Im Frühjahr 2013 beschloss das Präsidium, für Mitte 2015 die Systemakkreditierung für die Hochschule anzustreben und im Herbst 2013 den Antrag auf Zulassung zur Systemakkreditierung zu stellen. AQAS wurde als Agentur zur Durchführung des Verfahrens gewählt.

2012 standen die Bestandsaufnahme und Analyse des bestehenden Qualitätsmanagements im Mittelpunkt. Dabei kamen die Beteiligten der FH Bielefeld zu dem Schluss, dass die Hochschule eine gute Ausgangsbasis für eine Antragstellung zur Systemakkreditierung hat. Schlüsselbereiche sind z.B.

2011 baten die Fachbereiche Ingenieurwissenschaften und Mathematik (FB 3) sowie Wirtschaft und Gesundheit (FB 5) das Präsidium zu prüfen, ob sie oder die gesamte Hochschule in eine Systemakkreditierung einsteigen könnten.

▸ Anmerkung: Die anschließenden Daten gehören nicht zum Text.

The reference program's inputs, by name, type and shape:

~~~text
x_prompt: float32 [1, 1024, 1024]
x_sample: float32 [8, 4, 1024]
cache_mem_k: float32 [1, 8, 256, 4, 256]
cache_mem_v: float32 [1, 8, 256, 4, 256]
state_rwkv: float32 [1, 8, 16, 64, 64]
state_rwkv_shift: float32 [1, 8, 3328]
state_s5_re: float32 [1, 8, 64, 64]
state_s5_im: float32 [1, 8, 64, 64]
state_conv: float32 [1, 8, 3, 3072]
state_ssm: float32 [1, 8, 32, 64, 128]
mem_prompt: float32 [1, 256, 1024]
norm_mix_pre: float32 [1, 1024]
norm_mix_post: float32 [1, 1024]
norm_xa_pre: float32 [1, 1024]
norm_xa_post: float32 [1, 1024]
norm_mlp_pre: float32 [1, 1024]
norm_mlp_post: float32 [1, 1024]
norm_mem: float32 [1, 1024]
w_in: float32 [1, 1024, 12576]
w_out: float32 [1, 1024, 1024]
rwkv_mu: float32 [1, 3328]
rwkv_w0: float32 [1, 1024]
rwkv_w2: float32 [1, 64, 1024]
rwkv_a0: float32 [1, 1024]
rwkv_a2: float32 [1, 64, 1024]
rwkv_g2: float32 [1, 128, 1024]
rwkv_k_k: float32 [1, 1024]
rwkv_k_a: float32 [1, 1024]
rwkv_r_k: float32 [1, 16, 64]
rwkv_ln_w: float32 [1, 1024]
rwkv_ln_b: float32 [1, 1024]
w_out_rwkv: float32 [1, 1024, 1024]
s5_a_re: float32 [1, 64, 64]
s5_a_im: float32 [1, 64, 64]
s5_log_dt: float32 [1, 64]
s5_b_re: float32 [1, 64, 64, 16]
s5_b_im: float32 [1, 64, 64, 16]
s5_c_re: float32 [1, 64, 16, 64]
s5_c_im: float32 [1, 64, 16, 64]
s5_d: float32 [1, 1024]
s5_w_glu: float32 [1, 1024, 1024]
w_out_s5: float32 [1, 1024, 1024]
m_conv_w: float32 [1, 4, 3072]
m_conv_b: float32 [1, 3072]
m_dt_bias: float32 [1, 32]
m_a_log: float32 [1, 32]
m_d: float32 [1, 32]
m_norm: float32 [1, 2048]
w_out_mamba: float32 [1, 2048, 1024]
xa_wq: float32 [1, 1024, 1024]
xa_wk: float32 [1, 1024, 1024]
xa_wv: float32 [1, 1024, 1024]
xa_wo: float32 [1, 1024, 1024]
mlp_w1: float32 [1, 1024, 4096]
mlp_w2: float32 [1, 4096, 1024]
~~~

Was bedeutet Systemakkreditierung?

Mit Beschluss der Kultusministerkonferenz vom 03.12.1998 wurde die Akkreditierung - d.h. die Überprüfung und Zertifizierung - von Studiengängen durch externe Agenturen eingeführt. Die Akkreditierung stellt ein Instrument zur Qualitätssicherung und  -verbesserung im Bereich Studium und Lehre dar. Seit 2007 ist es möglich, anstelle einzelner Studiengänge das gesamte interne Qualitätssicherungssystem einer Hochschule akkreditieren zu lassen. Dieses Verfahren wird als Systemakkreditierung bezeichnet.

"Gegenstand der Systemakkreditierung ist das interne Qualitätssicherungssystem einer Hochschule. Die Akkreditierung eines internen Qualitätssicherungssystems hat zur Folge, dass alle Studiengänge, die das Qualitätssicherungssystem durchlaufen haben, akkreditiert sind und ebenso wie die programmakkreditierten Studiengänge für den Zeitraum der Akkreditierung das Qualitätssiegel der Stiftung tragen."
(Vgl. Akkreditierungsrat, Stand Juni 2013)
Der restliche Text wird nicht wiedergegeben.